- _Problem description_: Send every record back word for word.

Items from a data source

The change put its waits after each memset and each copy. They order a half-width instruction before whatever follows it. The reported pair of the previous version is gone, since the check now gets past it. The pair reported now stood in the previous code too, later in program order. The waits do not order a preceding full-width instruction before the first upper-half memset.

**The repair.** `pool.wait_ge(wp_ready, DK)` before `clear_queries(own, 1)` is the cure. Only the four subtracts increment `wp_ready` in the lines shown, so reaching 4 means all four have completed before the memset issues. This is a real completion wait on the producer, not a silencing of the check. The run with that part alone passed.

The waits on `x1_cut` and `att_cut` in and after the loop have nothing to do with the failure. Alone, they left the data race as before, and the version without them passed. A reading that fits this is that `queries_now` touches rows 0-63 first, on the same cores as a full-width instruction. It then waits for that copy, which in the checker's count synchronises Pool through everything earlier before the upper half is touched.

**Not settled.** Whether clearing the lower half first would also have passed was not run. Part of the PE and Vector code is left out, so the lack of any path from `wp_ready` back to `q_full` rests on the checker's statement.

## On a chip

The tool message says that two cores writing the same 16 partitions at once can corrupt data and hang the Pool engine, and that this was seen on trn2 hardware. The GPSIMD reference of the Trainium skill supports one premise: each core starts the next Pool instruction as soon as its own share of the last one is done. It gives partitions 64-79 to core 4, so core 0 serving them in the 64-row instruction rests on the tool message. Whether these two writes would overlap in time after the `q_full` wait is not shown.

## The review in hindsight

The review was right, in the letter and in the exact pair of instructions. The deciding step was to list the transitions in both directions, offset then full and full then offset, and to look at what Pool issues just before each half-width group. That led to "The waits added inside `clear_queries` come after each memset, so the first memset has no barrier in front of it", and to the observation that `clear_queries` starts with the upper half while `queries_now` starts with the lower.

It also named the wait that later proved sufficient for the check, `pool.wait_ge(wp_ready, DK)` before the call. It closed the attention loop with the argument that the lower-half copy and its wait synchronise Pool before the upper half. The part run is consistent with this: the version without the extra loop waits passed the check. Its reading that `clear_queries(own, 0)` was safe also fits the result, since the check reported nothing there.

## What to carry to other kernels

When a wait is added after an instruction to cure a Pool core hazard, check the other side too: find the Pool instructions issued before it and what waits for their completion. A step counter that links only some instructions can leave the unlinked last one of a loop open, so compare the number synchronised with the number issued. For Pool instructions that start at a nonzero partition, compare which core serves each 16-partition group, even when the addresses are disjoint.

- _Response_:
The change put its waits after each memset and each copy. They order a half-width instruction before whatever follows it. The reported pair of the previous version is gone, since the check now gets past it. The pair reported now stood in the previous code too, later in program order. The waits do not order a preceding full-width instruction before the first upper-half memset.

**The repair.** `pool.wait_ge(wp_ready, DK)` before `clear_queries(own, 1)` is the cure. Only the four subtracts increment `wp_ready` in the lines shown, so reaching 4 means all four have completed before the memset issues. This is a real completion wait on the producer, not a silencing of the check. The run with that part alone passed.

The waits on `x1_cut` and `att_cut` in and after the loop have nothing to do with the failure. Alone, they left the data race as before, and the version without them passed. A reading that fits this is that `queries_now` touches rows 0-63 first, on the same cores as a full-width instruction. It then waits for that copy, which in the checker's count synchronises Pool through everything earlier before the upper half is touched.

**Not settled.** Whether clearing the lower half first would also have passed was not run. Part of the PE and Vector code is left out, so the lack of any path from `wp_ready` back to `q_full` rests on the checker's statement.

## On a chip

The tool message says that two cores writing the same 16 partitions at once can corrupt data and hang the Pool engine, and that this was seen on trn2 hardware. The GPSIMD reference of the Trainium skill supports one premise: each core starts the next Pool instruction as soon as its own share of the last one is done. It gives partitions 64-79 to core 4, so core 0 serving them in the 64-row instruction rests on the tool message. Whether these two writes would overlap in time after the `q_full` wait is not shown.

## The review in hindsight

The review was right, in the letter and in the exact pair of instructions. The deciding step was to list the transitions in both directions, offset then full and full then offset, and to look at what Pool issues just before each half-width group. That led to "The waits added inside `clear_queries` come after each memset, so the first memset has no barrier in front of it", and to the observation that `clear_queries` starts with the upper half while `queries_now` starts with the lower.

It also named the wait that later proved sufficient for the check, `pool.wait_ge(wp_ready, DK)` before the call. It closed the attention loop with the argument that the lower-half copy and its wait synchronise Pool before the upper half. The part run is consistent with this: the version without the extra loop waits passed the check. Its reading that `clear_queries(own, 0)` was safe also fits the result, since the check reported nothing there.

## What to carry to other kernels

When a wait is added after an instruction to cure a Pool core hazard, check the other side too: find the Pool instructions issued before it and what waits for their completion. A step counter that links only some instructions can leave the unlinked last one of a loop open, so compare the number synchronised with the number issued. For Pool instructions that start at a nonzero partition, compare which core serves each 16-partition group, even when the addresses are disjoint.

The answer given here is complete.